【KAC/甘くないお仕事SS7】闇色を纏う

滝野れお

闇色を纏う

 闇に包まれた王宮の使用人宿舎。

 シンと静まった宿舎を見張るのは、木立に身を隠した黒マントの男──化粧師のオーギュストだ。


 彼がここに居るのは、もちろん黒狼隊の隊長であるイザックの命令だ。

 そしてイザックの読み通り、闇に乗じて宿舎から出てくる人影があった。


(うーわ、マジでウケるんだけど)


 オーギュストはクックッと忍び笑いをすると、人影を捕らえるべく動き出した。



〇〇



 昼間、キアが階段から落ちたことは知っていた。

 その経緯や、イザックが受け止めて事なきを得たこともキア自身から聞いていた。彼女いわく、足に何かがぶつかって足がもつれたらしい。


 キアの足にぶつかったものは木片だった。

 石造りの階段の上に転がる異質な木片を、イザックが気づかぬはずがない。当然、それを投げた者の姿も素早く見つけた事だろう。


『ラウルを調べろ。逃げ出すようなら捕らえて連れて来い』


 イザックにそう命じられた時、オーギュストはポカンとした。

 嫉妬からの職権乱用かよ──とすら思ったが、自分の気持ちにすら気づいていない朴念仁が、そんな事をするはずがない。

 とは言え、あの氷の貴公子に春が訪れたことは確かだ。


 オーギュストは、黒狼隊の隊員である以前にイザック子飼いの従僕だった。

 子供を家畜のように働かせる人身売買の組織から救ってもらって以来、オーギュストはイザックの傍で彼を見て来た。だから知っている。

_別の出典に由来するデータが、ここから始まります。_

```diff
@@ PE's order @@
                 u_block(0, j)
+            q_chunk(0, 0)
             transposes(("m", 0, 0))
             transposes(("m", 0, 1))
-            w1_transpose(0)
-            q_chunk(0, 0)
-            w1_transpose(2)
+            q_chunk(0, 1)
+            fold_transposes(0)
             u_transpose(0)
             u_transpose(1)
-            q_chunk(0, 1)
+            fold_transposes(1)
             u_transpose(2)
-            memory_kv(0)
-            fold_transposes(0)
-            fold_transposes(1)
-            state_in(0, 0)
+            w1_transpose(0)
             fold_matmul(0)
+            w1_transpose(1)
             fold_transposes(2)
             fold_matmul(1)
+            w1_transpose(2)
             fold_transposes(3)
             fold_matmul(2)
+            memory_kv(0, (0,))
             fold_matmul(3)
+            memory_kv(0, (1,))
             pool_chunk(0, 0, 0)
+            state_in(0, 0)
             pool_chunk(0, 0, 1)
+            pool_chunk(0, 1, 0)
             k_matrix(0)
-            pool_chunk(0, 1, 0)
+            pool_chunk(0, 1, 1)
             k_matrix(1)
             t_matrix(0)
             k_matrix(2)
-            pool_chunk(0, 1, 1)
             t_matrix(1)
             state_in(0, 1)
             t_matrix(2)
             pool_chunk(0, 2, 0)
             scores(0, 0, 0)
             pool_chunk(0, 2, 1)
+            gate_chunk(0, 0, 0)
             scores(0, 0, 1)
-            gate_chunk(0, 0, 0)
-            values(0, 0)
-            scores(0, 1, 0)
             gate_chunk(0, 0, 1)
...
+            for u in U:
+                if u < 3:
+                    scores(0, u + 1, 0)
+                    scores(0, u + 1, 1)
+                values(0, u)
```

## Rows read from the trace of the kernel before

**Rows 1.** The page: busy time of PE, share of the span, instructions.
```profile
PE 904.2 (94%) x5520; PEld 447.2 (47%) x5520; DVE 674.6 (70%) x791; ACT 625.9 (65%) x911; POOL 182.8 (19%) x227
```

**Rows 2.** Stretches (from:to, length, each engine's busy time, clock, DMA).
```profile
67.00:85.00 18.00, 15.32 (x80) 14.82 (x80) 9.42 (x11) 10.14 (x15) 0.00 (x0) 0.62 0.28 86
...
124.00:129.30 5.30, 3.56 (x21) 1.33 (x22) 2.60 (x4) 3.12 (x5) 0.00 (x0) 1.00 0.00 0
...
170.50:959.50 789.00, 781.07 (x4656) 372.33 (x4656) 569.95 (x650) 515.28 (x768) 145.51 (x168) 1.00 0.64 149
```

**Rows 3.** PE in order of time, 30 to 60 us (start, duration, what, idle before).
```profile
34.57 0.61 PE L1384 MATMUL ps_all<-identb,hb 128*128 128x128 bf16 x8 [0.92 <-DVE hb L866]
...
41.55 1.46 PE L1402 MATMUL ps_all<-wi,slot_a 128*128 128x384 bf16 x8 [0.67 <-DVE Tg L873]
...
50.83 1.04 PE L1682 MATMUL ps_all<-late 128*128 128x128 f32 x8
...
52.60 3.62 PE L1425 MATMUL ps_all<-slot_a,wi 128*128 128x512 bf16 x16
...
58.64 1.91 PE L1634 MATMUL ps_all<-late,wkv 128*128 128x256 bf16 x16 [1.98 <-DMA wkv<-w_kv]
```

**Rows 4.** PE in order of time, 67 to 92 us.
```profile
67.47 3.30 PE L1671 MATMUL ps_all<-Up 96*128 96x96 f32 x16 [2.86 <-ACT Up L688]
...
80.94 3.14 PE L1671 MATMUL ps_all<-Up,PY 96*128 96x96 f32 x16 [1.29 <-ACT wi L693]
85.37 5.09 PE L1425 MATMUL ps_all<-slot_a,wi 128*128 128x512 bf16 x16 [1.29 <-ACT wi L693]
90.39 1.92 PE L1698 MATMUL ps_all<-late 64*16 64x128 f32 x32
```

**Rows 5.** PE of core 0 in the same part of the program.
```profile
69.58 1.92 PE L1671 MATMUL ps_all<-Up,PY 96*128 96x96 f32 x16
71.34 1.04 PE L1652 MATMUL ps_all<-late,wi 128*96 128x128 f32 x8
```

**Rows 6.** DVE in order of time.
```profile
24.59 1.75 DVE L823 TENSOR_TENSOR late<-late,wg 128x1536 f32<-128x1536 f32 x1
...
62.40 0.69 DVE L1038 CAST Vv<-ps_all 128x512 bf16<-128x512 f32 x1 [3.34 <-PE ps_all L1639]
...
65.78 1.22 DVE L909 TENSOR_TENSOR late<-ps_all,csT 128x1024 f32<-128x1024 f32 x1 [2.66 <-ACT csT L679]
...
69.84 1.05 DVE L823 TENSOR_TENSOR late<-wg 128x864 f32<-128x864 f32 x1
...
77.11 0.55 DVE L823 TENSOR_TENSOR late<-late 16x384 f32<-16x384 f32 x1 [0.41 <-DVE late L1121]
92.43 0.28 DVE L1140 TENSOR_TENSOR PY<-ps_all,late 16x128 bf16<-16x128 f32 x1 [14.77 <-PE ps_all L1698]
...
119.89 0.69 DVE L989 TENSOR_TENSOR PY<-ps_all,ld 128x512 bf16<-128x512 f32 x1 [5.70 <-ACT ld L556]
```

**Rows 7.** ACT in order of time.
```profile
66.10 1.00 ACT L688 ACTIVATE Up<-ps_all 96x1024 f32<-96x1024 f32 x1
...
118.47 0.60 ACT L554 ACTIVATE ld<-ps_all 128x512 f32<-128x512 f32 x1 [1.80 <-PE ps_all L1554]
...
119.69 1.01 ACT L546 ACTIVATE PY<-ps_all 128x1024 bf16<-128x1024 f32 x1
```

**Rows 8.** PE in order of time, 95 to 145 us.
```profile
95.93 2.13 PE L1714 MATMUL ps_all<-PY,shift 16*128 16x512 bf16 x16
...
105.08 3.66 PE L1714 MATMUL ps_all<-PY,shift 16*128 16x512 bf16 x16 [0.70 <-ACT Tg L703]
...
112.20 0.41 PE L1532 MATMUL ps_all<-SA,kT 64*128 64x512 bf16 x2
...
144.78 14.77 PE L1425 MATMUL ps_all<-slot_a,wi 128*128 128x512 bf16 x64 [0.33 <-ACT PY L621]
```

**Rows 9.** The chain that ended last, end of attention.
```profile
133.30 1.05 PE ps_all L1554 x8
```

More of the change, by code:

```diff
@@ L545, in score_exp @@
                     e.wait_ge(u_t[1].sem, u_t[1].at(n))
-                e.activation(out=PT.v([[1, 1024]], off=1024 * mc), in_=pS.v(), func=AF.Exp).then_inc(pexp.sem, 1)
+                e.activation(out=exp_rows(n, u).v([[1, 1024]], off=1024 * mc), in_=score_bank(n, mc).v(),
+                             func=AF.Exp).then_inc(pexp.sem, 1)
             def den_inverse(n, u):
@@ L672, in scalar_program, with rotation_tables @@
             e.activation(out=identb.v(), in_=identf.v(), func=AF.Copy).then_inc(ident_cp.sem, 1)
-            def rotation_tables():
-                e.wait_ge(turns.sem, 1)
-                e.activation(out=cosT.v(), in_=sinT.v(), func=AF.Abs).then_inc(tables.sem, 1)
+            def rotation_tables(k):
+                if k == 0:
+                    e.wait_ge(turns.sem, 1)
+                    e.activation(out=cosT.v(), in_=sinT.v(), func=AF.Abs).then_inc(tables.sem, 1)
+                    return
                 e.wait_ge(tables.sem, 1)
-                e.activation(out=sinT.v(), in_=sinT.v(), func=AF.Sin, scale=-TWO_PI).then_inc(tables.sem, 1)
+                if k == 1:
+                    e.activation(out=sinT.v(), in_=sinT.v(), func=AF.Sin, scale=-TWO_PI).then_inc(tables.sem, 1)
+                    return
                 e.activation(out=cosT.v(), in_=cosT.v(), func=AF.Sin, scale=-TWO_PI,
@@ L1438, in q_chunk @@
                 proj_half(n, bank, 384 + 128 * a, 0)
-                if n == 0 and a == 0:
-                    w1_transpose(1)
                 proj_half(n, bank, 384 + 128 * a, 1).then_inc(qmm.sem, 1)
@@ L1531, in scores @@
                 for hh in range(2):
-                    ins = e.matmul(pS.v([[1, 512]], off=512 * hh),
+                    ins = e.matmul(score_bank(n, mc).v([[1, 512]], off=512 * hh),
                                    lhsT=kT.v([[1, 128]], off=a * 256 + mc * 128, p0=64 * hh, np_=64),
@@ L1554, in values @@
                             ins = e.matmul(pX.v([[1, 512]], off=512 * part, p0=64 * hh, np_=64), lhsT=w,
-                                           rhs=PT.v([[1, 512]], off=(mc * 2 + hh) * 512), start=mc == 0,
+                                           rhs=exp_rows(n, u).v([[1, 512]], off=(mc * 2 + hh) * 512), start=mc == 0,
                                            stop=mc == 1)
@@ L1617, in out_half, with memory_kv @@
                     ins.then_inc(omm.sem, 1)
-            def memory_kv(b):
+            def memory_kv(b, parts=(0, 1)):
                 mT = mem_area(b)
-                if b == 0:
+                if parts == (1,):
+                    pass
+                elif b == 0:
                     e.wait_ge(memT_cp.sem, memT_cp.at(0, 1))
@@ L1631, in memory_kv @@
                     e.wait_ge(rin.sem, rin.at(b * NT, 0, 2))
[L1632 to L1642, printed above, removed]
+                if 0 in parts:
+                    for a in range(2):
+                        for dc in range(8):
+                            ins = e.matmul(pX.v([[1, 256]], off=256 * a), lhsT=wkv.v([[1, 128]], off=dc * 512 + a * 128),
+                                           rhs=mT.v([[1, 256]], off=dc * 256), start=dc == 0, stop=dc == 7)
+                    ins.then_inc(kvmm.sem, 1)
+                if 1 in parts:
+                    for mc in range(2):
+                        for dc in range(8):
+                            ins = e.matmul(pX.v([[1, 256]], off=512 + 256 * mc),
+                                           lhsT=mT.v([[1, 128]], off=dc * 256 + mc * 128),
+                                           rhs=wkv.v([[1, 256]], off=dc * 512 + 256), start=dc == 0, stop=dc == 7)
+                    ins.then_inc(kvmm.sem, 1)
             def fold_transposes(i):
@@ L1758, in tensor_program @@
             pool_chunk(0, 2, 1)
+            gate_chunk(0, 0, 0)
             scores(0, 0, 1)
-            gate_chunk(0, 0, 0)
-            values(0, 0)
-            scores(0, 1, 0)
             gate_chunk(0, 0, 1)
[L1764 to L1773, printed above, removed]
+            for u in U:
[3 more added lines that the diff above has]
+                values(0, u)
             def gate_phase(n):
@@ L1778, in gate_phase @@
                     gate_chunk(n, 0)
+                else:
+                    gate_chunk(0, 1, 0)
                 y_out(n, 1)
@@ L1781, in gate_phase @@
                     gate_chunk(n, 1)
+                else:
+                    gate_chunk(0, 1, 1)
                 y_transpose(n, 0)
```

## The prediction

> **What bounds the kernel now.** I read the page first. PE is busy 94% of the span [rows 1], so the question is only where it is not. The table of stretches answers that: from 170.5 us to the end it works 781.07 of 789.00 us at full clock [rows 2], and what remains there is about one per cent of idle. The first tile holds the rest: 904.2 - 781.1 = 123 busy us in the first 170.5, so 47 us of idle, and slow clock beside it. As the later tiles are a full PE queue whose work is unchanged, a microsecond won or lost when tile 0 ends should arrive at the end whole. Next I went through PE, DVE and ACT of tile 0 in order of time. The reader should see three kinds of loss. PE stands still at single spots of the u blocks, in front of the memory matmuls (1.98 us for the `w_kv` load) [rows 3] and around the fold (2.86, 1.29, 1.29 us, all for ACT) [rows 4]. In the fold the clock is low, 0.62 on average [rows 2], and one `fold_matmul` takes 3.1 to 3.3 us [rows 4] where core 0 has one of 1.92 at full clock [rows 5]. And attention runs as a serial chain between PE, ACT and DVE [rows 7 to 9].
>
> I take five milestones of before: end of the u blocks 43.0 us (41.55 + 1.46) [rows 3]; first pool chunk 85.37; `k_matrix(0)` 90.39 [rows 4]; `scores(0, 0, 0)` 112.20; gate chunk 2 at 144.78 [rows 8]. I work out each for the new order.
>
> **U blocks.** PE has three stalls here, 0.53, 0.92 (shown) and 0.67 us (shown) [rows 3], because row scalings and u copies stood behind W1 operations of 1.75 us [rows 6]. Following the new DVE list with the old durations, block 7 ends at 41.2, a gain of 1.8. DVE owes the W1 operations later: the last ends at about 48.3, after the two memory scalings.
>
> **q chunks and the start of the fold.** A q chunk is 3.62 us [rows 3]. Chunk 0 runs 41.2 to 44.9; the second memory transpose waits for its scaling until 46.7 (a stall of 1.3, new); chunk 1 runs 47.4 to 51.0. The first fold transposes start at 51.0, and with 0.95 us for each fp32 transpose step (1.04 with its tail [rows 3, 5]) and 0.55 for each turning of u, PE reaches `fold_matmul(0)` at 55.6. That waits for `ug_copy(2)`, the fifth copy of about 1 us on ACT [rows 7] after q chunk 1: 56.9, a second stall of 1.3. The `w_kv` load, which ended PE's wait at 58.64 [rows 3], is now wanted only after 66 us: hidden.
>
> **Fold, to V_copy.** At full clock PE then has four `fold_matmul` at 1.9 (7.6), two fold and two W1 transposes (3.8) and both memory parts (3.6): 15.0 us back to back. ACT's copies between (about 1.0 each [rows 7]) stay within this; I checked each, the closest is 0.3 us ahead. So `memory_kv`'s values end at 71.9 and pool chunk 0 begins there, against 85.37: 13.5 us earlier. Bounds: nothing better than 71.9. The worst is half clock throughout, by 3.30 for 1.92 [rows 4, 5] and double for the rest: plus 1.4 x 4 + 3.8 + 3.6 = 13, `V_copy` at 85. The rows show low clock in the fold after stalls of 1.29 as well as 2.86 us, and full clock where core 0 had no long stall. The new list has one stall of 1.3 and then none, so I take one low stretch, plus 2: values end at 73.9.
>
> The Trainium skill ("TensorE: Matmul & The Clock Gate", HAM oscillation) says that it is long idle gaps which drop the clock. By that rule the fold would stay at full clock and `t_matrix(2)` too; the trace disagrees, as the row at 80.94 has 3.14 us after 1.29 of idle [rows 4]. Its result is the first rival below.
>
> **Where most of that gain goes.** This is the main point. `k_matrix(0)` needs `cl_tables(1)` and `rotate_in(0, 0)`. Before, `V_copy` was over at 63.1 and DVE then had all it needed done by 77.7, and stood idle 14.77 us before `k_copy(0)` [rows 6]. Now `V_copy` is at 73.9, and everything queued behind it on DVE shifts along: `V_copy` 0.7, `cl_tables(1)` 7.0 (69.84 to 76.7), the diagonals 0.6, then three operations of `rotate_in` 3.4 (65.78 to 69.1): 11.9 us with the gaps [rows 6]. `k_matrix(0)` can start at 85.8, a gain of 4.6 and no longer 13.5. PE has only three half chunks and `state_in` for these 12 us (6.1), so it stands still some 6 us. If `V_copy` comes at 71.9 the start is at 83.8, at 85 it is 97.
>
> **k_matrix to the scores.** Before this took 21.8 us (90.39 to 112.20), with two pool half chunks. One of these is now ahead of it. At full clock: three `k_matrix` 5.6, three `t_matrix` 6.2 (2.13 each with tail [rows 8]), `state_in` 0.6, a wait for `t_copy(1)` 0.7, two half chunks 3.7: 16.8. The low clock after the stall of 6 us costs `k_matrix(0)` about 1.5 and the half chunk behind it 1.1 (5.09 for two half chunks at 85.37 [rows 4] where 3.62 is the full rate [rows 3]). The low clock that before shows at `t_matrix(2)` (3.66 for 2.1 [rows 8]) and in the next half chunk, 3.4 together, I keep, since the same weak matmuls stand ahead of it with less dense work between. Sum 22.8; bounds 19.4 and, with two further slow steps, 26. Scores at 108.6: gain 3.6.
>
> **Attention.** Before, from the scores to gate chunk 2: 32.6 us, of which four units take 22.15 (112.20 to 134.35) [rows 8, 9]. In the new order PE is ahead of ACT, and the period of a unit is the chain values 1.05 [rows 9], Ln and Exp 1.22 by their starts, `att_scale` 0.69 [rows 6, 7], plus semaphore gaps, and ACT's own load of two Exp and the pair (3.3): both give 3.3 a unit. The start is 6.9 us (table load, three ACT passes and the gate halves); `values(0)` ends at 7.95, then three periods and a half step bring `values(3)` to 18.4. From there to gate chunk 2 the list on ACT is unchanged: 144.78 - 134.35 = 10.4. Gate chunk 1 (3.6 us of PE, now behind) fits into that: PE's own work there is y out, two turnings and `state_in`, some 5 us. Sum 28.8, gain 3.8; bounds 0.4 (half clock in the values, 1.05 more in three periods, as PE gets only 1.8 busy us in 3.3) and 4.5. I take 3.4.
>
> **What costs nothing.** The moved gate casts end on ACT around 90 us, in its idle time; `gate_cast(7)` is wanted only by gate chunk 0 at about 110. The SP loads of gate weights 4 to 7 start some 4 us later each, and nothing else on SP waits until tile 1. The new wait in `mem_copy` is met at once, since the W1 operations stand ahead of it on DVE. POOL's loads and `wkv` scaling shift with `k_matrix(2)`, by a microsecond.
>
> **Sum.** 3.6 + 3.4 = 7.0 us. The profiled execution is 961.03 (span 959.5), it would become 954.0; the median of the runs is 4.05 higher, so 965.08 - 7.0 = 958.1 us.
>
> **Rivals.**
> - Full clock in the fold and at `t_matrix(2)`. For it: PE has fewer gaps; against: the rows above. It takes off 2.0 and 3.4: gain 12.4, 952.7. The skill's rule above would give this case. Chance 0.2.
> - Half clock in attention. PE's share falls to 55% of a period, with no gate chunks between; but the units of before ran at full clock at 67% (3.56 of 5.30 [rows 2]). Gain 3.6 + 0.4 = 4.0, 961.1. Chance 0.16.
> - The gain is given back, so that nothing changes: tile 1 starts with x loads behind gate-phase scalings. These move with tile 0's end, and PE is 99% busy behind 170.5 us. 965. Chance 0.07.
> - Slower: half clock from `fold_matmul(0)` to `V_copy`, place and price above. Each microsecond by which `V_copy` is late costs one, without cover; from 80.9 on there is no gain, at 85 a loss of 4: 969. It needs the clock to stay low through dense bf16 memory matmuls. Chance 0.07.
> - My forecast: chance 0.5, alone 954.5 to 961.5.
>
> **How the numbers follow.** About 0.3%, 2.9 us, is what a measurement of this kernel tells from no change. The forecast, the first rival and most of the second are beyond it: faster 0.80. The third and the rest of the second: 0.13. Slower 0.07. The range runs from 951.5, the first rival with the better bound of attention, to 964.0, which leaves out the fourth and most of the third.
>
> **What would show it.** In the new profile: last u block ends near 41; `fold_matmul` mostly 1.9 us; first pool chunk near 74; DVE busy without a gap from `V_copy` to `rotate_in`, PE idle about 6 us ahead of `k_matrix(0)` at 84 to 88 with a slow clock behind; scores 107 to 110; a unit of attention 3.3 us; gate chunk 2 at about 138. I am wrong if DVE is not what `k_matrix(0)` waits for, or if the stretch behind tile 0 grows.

イザックという男は感情よりも効率で物を判断する──あの凍てついたアイスブルーの瞳に温かみが灯ることはないのだと。


 実際、オーギュストが四六時中黒いマントを纏い、顔をフードで隠し続けても、今の今までイザックが気にかけてくれたことはない。

 オーギュストがどんな気持ちで闇色を纏っているのか、そんな事は彼にとって重要ではないのだ。

 淋しい気もしたが、それはそれで仕方がない。助けてもらい、居場所を与えてもらっただけで有難いのだから。


 そんな氷のような心を持った男が、この半年でみるみる人間らしくなってきた。

 オーギュストにとってそれは、芝居小屋の寸劇を見るよりもずっと面白かった。


 

〇〇



 王宮庭園の地下に隠された薄暗い部屋で、ラウルの取り調べが始まった。


「おまえの出身は、西のベルミ辺境伯領にある小さな村だと書類に記されていたが──嘘だな?」


 イザックのアイスブルーの瞳がキラリと冷たく光った途端、ラウルがヒッと息を呑んだ。


「本当は、ナヴィア王国から来たのだろう? 白状すれば命は取らない。おまえにこの仕事を命じたのは誰だ?」


「そ、それは……」


「もうバレてんだから早く喋っちゃった方が良いよ~。この人を怒らせたら、スパイ容疑で処刑なんてことにもなりかねないし!」


 オーギュストは応援のつもりでそう言ったのに、イザックにギロリと睨まれてしまった。


「お、俺はただの情報屋だ! キアって娘を探してくれと頼まれただけなんだ! 見つけたら会えるようにして欲しいとも頼まれたけど、スパイだなんてそんな大それたことはしてないよ!」


 イザックの睨みが効いたのか、ラウルは怯えながら話し始めた。

 依頼主であるレヴァンケル王子の名前が出ると、イザックは満足そうに頷いた。


「では、おまえは今日付けで解雇だ。依頼主には、卑怯な真似をしても無駄だと言っておけ」


 微笑みすら浮かべてそう言い切る男が、未だに己の気持ちに気づいていないとは。


(ああ、面白れぇ)


 オーギュストは笑いをかみ殺しつつ、黒いフードの影から羨ましげに主の顔を見上げた。


 イザックの凍てついた瞳に温かみが灯ったように、いつか誰かが自分の纏う闇に気づき、光をあててくれるかも知れない。

 そんな日が来ることを願いつつ、オーギュストは黒マントのフードを引っ張った。